As this was the first result when googling this problem and there isn’t an answer to the exact question, I hope there is no issue posting in this old question.

I had the same issue, and found the solution by illustrating the problem as a triangle:

- Q = our current position,
- P = target current position,
- V1 = target velocity,
- v2 = our velocity,
- z = time from now that intersection will happen,
- FP(z) = position of intersection.
- By || I mean the magnitude of the vector inside.

As you can see, we have an angle and three sides of which two are dependent on z.

We can then use the formula to create an equation:

a^2 = b^2 + c^2 - 2 * b * c * cos(A)

(|V2| * z)^2 = (|V1| * z)^2 + |PQ|^2 - 2 * |V1| * z * |PQ| * cos(angle(PQ, V1))

Note: it is important for the angle that we use PQ and not QP, for the magnitude it doesn’t matter.

After some re-writing, we get a quadratic function = 0 with the coefficients:

- a = |V2|^2 - |V1|^2
- b = 2 *|V1| * |PQ| * cos(angle(PQ, V1))
- c = -(|PQ|)^2

We then use the normal formula for solving a quadratic function = 0 to find z. If there is a possible intersection, then we will get a positive z. Remember to check if a != 0 and that the determinant >= 0 (return a negative number if we can not find a solution).

If we get a positive number, we can use FP(z) to find the position of the intersection. FP(z) is a simple line equation for lines in 3d:

FP(z) = P + z * V1

If we get a negative z, it is up to yourself how to handle this. You might also want to create an upper bound on z, so if the missile is chasing behind the target with a small velocity difference, it isn’t aiming 10km ahead.
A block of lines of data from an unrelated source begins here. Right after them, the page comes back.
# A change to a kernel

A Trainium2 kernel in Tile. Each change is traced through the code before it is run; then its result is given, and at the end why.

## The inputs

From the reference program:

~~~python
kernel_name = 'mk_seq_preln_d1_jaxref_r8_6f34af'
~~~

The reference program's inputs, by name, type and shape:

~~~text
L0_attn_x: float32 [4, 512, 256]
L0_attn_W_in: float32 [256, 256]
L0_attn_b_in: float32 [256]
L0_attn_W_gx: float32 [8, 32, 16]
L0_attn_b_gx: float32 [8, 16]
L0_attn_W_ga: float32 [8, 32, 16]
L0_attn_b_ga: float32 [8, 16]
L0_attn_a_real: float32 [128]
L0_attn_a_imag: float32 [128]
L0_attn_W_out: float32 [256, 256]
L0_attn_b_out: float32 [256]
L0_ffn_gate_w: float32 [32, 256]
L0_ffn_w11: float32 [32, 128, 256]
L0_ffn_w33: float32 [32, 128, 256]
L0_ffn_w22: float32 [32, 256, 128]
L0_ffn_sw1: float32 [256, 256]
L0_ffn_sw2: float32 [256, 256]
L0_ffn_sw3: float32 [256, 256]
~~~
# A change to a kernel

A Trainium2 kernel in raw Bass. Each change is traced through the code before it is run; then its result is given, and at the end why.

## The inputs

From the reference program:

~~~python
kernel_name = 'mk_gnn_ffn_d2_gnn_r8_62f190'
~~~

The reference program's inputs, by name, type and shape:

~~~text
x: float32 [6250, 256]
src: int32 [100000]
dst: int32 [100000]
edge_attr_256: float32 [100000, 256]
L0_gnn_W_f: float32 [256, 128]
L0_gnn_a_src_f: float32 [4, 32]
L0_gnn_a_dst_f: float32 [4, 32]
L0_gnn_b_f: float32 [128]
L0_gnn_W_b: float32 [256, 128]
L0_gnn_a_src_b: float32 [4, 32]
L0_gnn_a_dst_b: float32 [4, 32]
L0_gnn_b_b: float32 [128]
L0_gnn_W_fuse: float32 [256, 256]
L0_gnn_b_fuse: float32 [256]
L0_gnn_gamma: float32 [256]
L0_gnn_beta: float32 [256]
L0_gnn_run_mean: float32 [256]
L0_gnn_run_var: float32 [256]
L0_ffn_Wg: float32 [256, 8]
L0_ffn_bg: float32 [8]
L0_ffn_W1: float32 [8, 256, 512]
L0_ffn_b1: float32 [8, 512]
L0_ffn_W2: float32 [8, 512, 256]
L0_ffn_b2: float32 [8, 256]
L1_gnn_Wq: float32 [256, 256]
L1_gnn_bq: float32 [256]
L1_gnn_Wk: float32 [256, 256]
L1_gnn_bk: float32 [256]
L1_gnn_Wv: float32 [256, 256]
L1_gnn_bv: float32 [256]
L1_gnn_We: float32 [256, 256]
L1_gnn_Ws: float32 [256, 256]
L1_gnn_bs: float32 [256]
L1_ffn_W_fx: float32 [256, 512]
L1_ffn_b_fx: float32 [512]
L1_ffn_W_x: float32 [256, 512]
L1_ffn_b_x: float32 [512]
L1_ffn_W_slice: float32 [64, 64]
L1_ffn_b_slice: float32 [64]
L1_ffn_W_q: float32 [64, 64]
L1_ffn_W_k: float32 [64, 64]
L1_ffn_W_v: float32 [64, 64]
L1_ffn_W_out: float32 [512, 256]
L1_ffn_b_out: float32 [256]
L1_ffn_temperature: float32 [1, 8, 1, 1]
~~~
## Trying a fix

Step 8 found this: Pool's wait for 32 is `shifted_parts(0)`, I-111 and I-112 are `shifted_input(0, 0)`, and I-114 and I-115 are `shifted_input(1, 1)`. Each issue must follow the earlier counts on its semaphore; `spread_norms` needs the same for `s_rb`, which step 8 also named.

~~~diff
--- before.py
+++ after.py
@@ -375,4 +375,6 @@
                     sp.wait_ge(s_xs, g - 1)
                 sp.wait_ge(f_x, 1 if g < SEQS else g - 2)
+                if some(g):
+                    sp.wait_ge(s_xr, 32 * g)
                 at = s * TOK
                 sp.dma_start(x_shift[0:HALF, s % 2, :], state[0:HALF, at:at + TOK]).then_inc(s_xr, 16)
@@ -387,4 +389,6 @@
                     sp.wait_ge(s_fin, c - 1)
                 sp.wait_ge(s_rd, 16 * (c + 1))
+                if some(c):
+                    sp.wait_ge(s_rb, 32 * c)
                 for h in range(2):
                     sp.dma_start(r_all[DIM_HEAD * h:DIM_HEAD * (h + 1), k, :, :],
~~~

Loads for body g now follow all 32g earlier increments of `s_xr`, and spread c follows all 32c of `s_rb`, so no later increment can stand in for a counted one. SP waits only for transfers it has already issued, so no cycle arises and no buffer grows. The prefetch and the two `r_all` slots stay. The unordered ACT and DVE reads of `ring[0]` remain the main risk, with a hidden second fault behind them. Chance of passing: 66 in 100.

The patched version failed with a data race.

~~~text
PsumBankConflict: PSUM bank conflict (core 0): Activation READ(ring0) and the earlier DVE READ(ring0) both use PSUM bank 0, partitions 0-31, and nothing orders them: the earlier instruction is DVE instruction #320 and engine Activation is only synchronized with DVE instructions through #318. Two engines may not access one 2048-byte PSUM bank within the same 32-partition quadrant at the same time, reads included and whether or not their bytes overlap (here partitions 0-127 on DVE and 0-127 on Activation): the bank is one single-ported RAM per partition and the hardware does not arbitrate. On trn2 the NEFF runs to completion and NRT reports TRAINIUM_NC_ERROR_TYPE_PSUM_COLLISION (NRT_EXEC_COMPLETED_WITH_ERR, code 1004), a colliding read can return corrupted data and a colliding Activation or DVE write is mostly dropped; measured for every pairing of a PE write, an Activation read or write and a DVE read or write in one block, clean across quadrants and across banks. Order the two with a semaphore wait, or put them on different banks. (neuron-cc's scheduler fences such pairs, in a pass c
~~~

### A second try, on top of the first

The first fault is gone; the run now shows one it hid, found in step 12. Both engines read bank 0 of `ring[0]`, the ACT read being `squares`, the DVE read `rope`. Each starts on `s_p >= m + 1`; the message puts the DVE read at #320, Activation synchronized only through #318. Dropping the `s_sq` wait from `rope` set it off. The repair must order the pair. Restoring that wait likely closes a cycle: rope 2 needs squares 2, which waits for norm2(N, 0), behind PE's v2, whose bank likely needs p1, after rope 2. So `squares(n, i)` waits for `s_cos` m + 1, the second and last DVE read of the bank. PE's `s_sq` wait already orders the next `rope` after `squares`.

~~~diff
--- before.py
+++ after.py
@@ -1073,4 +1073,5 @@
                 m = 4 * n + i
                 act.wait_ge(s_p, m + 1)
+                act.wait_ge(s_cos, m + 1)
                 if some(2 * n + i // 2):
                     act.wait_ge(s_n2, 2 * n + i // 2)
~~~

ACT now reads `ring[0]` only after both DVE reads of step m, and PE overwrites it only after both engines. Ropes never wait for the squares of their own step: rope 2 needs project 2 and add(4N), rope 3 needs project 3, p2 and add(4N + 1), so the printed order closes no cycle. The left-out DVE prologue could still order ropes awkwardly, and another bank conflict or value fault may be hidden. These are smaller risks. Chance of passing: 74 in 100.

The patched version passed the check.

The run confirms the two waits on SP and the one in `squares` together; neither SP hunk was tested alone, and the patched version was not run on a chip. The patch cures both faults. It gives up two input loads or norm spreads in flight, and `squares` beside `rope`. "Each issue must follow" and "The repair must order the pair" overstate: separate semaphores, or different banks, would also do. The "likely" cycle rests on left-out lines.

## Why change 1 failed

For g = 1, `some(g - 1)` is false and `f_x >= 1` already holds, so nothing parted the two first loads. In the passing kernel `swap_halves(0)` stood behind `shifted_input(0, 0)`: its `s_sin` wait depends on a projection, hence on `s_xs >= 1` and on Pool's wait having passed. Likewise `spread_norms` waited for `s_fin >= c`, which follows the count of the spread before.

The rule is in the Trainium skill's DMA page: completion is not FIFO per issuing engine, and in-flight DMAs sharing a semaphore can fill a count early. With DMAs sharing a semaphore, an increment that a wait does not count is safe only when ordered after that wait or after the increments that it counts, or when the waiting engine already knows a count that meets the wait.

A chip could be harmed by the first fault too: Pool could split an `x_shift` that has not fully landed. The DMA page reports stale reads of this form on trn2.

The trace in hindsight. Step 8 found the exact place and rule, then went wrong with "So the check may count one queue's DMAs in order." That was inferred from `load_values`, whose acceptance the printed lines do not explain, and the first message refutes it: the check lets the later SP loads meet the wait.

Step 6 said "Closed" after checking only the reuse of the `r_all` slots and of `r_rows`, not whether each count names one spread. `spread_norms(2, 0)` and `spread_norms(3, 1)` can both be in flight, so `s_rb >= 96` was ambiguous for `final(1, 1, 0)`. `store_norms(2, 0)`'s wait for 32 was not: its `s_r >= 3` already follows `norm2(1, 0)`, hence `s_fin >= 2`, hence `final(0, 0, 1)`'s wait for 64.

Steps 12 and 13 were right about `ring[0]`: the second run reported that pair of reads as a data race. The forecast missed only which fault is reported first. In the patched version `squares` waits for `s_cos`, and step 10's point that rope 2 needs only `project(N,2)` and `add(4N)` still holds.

Update: One thing I didn’t take into account when writing this answer was that it is possible for two intersections to exist. In that case we will get two positive z values. Choosing the lowest positive z should be the most optimal option (earliest intersection point), but choosing the other is still valid. Just make sure to be consistent between choosing the closest or furthest intersection or you can end up with constantly switching between the points ending up not really reaching either.